I am not a very masculine man. My physique resembles Olive Oyl more than Popeye, and my soft-spoken voice is often mistaken for a young girl’s on the phone. I cry during certain movies, and I regularly write love poetry as though I were an 18th century Keatsian consumptive. I listen to Enya (when nobody is around, of course), and would rather read a pastoral romance novel than chop wood or spit.  It has never really bothered me much, this lack of machismo, but for one thing: I want more than anything, to be able grow a proper beard. A thick, full-bodied monster of a thing, that glistens with frost in the winter and could shelter in its hairy recesses an orphan bear cub. A Grizzly Adams, if you please, or at least a Kris Kristofferson.  A Viggo Mortensen, before he did Hidalgo.  Something I can wear like a coat-of-arms wherever I go, proudly disclaiming my unimpeachable virility.

Growing a beard is a rite of passage.  It signals the arrival of manhood in a way that is more acceptable to our modern sensibilities than, say, wrestling a boar to death or wandering peyote-addled through a desert on a vision quest.  A beard radiates a certain aura that is inarguably manly.  In my experience (which has been informed as much by an overactive imagination as actual observation), men with beards are simply more capable.  Bearded men can lift heavier stones than the beardless; they can drink more spirits; they have a larger repertory of bawdy drinking songs; they can bed greater numbers of women.  They are ten times more likely to be a lumberjack or a carpenter or a merchant seaman.  Just consider the rich legacy of beards History has bequeathed us:  Marx and Whitman.  All the Old Testament patriarchs.  Zeus.  Santa Claus.  Rasputin.  Great men, all.  Some terrible, some mythic, but all loved, feared or respected.   
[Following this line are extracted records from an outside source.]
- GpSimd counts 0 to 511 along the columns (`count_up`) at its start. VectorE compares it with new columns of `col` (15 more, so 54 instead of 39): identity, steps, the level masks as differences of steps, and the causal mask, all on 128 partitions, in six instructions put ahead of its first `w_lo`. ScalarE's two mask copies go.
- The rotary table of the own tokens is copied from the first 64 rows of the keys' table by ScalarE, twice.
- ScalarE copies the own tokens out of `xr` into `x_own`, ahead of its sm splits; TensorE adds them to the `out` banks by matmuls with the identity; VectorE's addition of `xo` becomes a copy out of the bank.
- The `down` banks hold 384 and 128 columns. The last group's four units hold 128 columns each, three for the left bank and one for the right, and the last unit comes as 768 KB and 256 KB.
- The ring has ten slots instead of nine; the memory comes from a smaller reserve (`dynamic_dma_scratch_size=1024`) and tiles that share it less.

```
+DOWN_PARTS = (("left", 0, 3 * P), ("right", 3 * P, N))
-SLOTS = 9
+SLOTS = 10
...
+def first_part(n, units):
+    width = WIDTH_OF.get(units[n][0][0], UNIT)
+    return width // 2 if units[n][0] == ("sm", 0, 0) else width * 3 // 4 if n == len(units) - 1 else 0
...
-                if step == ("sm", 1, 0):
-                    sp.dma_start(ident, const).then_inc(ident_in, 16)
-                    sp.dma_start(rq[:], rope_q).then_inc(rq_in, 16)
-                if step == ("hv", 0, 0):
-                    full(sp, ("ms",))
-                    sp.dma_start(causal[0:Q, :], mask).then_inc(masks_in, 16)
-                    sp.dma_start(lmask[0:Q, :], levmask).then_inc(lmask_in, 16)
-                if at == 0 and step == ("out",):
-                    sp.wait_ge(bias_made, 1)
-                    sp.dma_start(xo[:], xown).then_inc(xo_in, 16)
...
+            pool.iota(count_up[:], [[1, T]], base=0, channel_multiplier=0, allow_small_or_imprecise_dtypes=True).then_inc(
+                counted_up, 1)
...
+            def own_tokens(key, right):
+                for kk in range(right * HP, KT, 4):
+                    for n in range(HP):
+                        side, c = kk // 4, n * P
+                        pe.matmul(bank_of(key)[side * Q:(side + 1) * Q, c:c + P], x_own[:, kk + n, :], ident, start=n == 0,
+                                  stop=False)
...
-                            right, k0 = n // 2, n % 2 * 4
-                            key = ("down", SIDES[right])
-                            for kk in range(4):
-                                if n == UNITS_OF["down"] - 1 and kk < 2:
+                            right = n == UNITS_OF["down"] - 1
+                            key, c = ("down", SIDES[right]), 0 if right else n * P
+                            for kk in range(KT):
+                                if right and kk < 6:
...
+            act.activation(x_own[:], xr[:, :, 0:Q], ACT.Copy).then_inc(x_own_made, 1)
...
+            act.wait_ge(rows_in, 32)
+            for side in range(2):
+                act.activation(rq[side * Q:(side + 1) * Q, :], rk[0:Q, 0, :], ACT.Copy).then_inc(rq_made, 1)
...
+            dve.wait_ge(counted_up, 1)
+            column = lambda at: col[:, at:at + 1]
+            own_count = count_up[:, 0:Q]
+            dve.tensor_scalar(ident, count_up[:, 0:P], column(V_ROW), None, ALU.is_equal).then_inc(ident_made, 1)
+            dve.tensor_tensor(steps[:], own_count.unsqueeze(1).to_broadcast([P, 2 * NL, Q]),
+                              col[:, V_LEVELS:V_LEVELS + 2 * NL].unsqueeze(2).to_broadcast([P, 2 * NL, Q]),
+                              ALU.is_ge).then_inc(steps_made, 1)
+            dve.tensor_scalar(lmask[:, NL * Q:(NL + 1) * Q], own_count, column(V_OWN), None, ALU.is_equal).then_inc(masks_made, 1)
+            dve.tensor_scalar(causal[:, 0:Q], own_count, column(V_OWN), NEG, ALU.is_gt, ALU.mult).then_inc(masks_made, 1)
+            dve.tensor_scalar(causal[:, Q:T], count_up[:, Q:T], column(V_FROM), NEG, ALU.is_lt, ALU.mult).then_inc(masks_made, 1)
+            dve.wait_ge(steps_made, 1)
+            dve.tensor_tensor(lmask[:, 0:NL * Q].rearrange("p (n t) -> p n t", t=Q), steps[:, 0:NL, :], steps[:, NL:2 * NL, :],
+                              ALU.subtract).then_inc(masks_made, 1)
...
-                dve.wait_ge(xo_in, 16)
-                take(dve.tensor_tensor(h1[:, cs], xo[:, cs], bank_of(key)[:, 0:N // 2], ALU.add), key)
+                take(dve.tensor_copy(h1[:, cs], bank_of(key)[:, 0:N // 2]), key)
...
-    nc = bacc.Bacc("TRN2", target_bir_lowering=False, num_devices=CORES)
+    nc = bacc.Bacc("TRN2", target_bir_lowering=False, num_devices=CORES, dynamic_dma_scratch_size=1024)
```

A beard denotes power, control, strength, and a ravenous libido.  It is as essential (even in the over-hygienic times we live in) a part of the constitution of a man as a broad chest, a deep voice, and hands callused with work.  Wordsworth once called poetry “the spontaneous overflow of emotion.”  Well, beards (which are like poetry, but hairier) can be defined as “the spontaneous overflow of Primal Man-ness.”   And lest we forget, Jesus himself had what is perhaps the most famous beard in history:  well-proportioned, long but not overflowing, with a holy effulgence which seemed to permeate each strand like a dew-dropped cobweb struck to brilliance by the morning sun.  Or, as I heard it said once en passant:  “If it’s good enough for Jesus, it’s good enough for me.”

A beard, in its way, is both as simple and as complex as a peacock’s feathers, the colored spokes of an iris, a morning mist.  It is part of the landscape of ourselves, and it is as worthy of a poet’s (or essayist’s) attention as a waterfall, an eagle, or a field of lilies.  It shapes a face, bounds it, limns it and gives it character.  If the eyes are the windows to the soul, then a man’s beard is like an ivy which wreathes around the front door, casting strange shadows, tethering the whole edifice to homely earth.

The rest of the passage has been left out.